Rihanna and Chris Brown put forth two songs and raise questions
Note: This is an expanded review from yesterday's post, "Rihanna, Chris Brown reunite with not one, but two songs."
While the music media world was wringing its hands about Chris Brown’s appearing on Rihanna's remix of “Birthday Cake,” the two former — or current, so far no one really knows — lovers were busy hatching not just one song but two. Not only is Brown lustily serenading Rihanna on “Cake,” but she appears on a new version of his song “Turn Up the Music,” complete with giggles at the end — presumably because they were having such a great time sending confusing, poorly conceived messages to anyone listening.
Let’s break it down track by track: First, there’s “Birthday Cake,” a fire-alarm-festooned sex burner that’s about as subtle as a hot pink thong. This is the song that will really get people talking — and not in a good way. Brown makes a splashy entrance, declaring his intents from the first line: He wants to get joint counseling, of course!
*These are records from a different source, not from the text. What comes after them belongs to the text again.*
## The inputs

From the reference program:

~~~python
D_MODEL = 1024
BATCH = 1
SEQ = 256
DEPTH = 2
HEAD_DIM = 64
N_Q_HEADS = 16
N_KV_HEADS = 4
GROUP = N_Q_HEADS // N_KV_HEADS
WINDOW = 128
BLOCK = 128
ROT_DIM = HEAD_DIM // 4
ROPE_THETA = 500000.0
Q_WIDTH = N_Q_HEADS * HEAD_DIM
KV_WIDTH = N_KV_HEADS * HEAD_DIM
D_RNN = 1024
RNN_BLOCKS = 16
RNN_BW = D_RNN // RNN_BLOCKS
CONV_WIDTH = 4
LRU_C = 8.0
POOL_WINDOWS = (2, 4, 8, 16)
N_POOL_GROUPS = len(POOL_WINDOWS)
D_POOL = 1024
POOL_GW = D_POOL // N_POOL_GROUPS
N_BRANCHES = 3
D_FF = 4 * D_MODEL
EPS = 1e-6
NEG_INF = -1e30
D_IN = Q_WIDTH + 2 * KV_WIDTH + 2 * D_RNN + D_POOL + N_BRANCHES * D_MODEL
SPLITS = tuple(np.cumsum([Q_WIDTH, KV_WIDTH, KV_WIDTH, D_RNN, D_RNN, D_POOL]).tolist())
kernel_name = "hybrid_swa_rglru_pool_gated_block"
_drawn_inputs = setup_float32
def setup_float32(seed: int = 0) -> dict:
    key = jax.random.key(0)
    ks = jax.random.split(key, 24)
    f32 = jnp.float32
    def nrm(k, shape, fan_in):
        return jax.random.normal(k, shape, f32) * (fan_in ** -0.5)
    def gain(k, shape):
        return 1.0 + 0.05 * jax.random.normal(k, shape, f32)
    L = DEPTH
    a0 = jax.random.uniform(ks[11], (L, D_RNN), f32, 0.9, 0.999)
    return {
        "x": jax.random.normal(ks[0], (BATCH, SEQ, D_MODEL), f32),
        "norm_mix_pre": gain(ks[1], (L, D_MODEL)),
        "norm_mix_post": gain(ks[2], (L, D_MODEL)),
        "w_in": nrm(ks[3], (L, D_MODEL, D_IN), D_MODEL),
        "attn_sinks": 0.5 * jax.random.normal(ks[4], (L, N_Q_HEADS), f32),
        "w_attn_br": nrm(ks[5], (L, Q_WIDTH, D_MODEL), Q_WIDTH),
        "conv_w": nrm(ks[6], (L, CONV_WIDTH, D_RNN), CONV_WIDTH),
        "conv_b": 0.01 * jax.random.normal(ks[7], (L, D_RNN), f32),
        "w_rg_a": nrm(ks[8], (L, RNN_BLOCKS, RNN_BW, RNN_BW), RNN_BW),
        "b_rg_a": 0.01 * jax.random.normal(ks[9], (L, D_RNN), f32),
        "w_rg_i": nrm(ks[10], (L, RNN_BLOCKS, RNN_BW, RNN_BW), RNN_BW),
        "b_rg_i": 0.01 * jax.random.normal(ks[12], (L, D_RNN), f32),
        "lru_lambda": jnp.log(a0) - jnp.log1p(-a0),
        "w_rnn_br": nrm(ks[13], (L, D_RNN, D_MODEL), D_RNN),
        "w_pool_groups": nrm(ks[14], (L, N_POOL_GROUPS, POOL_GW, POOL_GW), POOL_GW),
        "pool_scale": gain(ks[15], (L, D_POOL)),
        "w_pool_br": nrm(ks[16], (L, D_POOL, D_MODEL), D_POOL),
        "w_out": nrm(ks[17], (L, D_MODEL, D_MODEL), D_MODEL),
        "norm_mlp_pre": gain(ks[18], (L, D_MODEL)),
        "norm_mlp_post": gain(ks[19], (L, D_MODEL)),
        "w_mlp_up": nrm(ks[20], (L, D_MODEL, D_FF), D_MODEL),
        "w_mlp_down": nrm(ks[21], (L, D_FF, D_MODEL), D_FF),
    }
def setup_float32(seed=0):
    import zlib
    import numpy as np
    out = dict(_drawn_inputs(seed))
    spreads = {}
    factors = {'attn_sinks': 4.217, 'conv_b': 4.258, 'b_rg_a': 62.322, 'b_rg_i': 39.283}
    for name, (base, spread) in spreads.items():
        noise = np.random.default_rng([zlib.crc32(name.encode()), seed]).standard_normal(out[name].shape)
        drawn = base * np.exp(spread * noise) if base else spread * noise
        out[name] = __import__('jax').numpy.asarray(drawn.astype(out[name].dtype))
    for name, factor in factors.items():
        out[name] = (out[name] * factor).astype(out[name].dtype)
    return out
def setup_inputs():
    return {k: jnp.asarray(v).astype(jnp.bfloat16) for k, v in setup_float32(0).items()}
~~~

Whoops, no. He just misses her body, the same one he assaulted three years ago, and wants to “give it” to her “in the worst way.”
As a mere collection of sounds and beats, there’s a provocative sheen to “Cake” that would make it serviceable fodder for club grinds, but its message is so convoluted given the context that it deserves to drown in the murky waters it was born in.
What are we supposed to take from this? Is this a sign of romantic reunion or simply two celebrities willing to milk their domestic abuse incident for more fame and/or notoriety? Either way, isn’t there a more powerful message to send here than the blithe intertwining of sex and violence?
Sure, it’s pop music, not a therapy session, but simply ignoring the weirdness of their nebulous reunion in favor of sexual innuendo involving innocent cake and frosting doesn’t help the song along. Why wasn’t it possible to insert some wisp of forgiveness or redemption — themes both artists have touched upon in their own work?
Brown’s “Turn Up the Music” is by far the safer track, so safe it’s a wonder that they bothered to further dress up this wan reconstitution of Kylie Minogue. Maybe it can be taken as a sign that at the end of the day, Rihanna and Brown are simply pop stars who just want you to turn up the music, buy their records and forget all that other stuff.
If only we could be so lucky. From the start, Rihanna and Brown have asked that the public allow them to move beyond their turbulent past — but here they are flaunting it, in dull yet reckless approximations of edgy individuality. Indeed, to paraphrase a line from “Birthday Cake,” which way do they want it? Public or private? Some listeners would love to make their romantic status, past and/or present, none of our business — now, if only we could get their cooperation.